Adina in Vienna

A fabulous journey of Enlightenment thought, art and architecture, music, philosophy and travel through Europe with your favorite Humanities teacher! Fun for all ages!

Wednesday, June 28, 2006

A question I have been asking for many years was addressed tonight by my colleague Evan, who has a doctorate in voice from Peabody. He’s one of those fun, light, bel canto tenors (the guy who played Walter last night would squash him like a bug, in the eternal words of Sonia Gomez) and he went to see the Staatsoper production of Rossini’s The Italian Girl in Algiers twice. He also saw Rigoletto on Sunday and said it was great. I am getting pretty psyched up for tomorrow, let me tell you.

Anyway, I was telling Evan about Schopenhauer’s philosophy of music as an alternate representation of the Will, which is the sort of basic underlying principle of everything in the entire world for Schopenhauer. His great work, The World as Will and Representation says that underneath everything there is this “Will” which is endlessly striving, striving, and everything material like bugs and plants and people are somehow manifestations of higher or lower forms of the Will. Of course, the only way to be happy is to somehow deny or transcend this Will, in a sort of Buddhist way.

Wagner loved Schopenhauer and dedicated the words of the Ring to him. Schopenhauer, on the other hand, thought Wagner was a rotten composer who didn’t know what music was. Wagner’s attempt to represent the material world as well as the human mind in music with his little leitmotifs, as well as his attempt to get across some message of renunciation or self-sacrifice and transcendence in his operas, was called “worthless” by Schopenhauer. His favorite composer was, in fact, Rossini. I had always thought this was strange, since Schopenhauer is some big German curmudgeon and Rossini, I had always thought, was a skipping along “Figaro, Figaro, Figaro” sort of guy. When I think of Rossini I think of that scene in the Bugs Bunny where he’s massaging Elmer Fudd’s head and then flowers grow. Do you remember that?

But Evan told me that the most important thing in Rossini is the “Rossini crescendo,” which always has a sense of urgency, or striving. I guess Rossini was THE most popular composer in Vienna in the 1820s, eclipsing even Beethoven. But then he got syphilis and stopped writing music.

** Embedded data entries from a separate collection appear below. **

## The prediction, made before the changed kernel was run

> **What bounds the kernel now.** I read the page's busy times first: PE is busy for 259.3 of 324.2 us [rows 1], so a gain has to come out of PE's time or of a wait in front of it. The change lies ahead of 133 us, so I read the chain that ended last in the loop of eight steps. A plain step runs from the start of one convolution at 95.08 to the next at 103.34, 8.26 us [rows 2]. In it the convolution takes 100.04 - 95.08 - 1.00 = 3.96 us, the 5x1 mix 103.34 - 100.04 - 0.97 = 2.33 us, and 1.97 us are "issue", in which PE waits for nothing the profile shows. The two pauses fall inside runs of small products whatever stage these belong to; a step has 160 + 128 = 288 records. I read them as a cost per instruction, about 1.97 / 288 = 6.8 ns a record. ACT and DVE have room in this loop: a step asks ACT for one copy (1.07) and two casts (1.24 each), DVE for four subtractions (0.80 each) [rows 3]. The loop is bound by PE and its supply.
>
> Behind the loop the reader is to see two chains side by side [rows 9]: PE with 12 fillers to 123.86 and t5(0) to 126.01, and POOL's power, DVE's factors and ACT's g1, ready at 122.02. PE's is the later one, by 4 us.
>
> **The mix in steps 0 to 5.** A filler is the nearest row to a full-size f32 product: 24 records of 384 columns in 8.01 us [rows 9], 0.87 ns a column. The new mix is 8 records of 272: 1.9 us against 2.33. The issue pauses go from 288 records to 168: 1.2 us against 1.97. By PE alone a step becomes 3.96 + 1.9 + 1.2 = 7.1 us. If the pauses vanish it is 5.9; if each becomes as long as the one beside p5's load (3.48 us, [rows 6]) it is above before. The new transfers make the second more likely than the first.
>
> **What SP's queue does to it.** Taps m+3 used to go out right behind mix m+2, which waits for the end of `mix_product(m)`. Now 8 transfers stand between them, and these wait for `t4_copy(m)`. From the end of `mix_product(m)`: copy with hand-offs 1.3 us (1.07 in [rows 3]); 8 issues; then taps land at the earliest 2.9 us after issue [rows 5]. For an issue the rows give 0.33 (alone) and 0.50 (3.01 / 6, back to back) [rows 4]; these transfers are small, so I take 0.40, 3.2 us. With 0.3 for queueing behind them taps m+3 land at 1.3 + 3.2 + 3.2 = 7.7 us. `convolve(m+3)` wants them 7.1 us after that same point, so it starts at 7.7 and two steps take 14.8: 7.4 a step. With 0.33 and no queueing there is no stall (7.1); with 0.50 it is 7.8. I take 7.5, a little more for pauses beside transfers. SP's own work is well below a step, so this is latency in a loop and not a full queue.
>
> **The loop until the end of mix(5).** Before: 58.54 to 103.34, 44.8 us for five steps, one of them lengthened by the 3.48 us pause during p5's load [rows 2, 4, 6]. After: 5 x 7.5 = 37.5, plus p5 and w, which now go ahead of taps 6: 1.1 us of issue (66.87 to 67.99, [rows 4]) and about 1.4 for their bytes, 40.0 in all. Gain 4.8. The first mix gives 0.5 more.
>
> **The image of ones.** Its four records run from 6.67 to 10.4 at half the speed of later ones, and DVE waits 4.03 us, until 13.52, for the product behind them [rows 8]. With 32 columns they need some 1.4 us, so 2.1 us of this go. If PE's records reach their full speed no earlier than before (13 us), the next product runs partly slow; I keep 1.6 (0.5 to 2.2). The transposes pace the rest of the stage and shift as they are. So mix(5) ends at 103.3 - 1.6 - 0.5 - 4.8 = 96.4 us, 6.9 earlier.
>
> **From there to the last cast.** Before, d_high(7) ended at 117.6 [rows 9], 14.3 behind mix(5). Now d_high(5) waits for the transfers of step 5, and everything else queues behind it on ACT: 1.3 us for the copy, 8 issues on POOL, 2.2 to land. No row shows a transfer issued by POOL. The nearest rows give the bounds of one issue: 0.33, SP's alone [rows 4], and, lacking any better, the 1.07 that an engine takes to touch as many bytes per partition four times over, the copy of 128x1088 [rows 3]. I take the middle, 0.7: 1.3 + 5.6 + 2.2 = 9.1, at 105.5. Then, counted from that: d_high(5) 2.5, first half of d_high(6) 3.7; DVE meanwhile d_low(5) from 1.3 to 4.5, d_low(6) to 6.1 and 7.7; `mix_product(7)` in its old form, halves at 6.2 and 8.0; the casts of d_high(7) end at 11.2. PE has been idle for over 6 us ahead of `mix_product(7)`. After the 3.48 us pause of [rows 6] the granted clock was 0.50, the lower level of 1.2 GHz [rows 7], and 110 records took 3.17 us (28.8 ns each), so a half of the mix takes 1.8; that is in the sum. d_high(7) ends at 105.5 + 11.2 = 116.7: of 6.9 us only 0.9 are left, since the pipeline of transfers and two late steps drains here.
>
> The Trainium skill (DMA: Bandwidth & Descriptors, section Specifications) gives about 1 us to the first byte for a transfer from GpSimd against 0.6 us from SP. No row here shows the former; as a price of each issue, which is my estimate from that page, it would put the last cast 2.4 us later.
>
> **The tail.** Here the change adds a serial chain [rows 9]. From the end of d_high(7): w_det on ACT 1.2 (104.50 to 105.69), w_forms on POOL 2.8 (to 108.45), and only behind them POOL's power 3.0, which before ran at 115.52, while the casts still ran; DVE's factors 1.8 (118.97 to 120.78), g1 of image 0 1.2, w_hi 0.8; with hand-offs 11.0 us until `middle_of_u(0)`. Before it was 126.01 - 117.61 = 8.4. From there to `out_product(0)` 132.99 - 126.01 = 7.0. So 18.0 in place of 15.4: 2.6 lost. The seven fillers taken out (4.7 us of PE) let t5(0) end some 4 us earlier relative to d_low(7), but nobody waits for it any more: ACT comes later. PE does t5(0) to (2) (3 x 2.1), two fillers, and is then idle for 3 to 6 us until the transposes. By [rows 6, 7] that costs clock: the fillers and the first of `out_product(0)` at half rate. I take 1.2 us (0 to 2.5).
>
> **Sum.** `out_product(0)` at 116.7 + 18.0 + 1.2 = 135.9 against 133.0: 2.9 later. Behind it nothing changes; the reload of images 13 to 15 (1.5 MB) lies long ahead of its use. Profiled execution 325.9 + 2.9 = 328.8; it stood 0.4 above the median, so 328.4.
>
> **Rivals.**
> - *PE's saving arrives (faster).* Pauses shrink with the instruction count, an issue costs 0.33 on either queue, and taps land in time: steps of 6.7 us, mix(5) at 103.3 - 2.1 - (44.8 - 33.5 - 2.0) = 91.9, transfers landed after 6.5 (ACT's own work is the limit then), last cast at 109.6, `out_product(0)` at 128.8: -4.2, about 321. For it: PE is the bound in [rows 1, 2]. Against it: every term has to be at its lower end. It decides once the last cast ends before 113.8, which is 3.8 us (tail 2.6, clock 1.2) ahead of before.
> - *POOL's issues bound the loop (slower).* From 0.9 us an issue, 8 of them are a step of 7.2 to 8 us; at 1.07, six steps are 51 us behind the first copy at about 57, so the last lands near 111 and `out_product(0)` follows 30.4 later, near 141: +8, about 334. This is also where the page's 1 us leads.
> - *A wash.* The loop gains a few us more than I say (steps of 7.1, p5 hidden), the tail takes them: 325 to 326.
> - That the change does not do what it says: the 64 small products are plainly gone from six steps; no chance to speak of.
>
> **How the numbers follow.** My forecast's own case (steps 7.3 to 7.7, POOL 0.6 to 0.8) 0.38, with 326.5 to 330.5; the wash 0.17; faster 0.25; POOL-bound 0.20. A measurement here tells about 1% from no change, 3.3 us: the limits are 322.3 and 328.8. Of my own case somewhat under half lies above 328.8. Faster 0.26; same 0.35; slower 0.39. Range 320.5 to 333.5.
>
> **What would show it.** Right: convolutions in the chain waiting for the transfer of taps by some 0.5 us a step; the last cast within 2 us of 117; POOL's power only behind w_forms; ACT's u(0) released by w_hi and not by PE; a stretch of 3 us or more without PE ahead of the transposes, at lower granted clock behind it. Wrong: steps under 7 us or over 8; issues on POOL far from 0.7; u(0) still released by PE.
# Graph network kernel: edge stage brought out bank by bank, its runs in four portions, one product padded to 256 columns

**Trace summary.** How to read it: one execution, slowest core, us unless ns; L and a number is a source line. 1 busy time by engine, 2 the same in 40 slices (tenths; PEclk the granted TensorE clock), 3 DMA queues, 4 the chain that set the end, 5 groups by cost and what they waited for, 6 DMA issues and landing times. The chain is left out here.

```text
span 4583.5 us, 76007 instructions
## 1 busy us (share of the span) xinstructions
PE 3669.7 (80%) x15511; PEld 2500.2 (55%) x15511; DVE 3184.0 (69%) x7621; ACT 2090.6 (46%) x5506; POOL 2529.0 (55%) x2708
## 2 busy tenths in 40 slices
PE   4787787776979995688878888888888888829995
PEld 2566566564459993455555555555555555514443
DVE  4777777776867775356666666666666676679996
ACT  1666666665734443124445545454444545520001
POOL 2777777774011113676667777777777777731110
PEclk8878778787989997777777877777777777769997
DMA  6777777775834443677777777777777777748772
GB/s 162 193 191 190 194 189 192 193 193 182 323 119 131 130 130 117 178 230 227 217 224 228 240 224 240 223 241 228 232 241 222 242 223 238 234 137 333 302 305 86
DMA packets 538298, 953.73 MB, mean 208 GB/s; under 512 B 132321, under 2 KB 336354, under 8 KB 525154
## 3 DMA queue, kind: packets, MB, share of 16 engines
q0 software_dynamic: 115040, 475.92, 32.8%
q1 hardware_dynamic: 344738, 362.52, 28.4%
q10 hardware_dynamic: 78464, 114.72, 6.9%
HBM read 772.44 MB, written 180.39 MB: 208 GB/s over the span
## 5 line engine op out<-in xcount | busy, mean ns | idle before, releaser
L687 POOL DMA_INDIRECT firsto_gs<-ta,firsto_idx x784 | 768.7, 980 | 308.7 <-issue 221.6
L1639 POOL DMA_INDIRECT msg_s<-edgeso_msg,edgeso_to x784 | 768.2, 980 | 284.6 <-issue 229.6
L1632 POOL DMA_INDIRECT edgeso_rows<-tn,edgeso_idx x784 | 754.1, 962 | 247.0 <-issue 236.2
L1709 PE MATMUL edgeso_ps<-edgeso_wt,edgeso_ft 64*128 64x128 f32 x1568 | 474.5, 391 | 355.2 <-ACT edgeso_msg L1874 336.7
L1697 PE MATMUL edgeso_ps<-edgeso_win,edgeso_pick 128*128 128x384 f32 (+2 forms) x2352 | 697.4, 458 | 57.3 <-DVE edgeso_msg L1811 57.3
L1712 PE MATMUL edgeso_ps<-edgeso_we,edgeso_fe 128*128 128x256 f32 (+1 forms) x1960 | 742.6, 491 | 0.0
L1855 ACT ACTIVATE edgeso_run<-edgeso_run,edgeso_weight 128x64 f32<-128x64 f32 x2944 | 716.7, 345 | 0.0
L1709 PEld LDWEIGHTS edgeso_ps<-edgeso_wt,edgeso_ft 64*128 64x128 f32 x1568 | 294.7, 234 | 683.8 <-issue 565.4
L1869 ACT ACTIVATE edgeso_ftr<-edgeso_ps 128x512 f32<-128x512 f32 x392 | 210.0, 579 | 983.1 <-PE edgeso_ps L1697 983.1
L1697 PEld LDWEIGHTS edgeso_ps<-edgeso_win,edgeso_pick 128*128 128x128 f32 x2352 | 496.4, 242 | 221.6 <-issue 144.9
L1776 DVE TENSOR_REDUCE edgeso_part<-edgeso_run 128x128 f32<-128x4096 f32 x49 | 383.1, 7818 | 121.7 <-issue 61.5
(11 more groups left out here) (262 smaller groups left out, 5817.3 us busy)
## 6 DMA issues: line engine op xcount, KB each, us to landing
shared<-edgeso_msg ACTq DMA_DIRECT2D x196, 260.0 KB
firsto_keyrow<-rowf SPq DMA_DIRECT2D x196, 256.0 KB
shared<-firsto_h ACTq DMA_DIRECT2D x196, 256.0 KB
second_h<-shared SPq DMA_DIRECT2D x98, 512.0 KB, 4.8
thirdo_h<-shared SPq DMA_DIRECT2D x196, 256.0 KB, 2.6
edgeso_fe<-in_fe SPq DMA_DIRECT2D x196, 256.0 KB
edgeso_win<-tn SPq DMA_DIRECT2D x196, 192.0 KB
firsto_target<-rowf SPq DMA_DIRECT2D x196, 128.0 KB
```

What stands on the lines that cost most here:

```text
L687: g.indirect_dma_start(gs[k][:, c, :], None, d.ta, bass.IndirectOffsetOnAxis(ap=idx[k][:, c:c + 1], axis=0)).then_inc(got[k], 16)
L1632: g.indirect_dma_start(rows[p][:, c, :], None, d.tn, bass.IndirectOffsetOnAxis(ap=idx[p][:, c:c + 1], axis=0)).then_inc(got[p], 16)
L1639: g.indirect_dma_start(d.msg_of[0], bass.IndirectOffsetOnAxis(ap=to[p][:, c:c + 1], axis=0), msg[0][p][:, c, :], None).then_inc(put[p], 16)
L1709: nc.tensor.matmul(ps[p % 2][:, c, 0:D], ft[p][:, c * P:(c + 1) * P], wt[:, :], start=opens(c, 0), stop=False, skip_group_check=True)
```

This fall, Seattle Opera is doing The Italian Girl in Algiers and I am taking my 12th grade students to see it as part of the unit on comedy. I asked Evan what the comedy is based on and he said a lot of it in this production was about making fun of the “Mustafa” Sultan character, and the clash of the Italian with the Algerian culture. He reminded me that comedy is based on shared values (you can’t really laugh at something unless you understand the person’s preconceptions, right? Which is why some people find certain things funny and others don’t) and often humor has been found in collisions of two sets of these systems. Arthur Koestler (yes, I know he also wrote Darkness at Noon, and did you know he also endowed a chair of parapsychology at Edinburgh University? We used to call it the ‘ghostbusters’ chair) came up with a theory of creativity which he called “bisociation” that I am going to teach my 12th graders next year, and which he uses to explain comedy. That Rossini opera fits right in with Koestler’s theory, too. It will be a great opportunity to talk about “demeaning” humor as well, humor at other people’s expense, “black” comedy, and all that. It’s great to have these colleagues who all have different areas of expertise and just pick their brains.
I started outlining my Don Giovanni project today; my colleague Karen, who teaches up in Edmonds (and sometimes bikes to work from Wallingford, where she lives) and is a fabulous cellist (one guess as to who her beloved cello teacher was…) is going to team up with me on the unit. We hope to do a joint Don Giovanni project, and even visit one another’s schools. She’ll focus more on the music and I’ll focus more on the humanities-type issues, like gender, psychology, archetypal themes and characters, and so forth. But that’s after the comedy unit.

Tomorrow before standing in line for Rigoletto we are going on a tour of the instrument museum where they have some of the actual instruments Mozart played, and also Leopold’s violin. The guy who is giving us the tour has made some recordings using those instruments, so I’ll see if I can get a CD to bring back.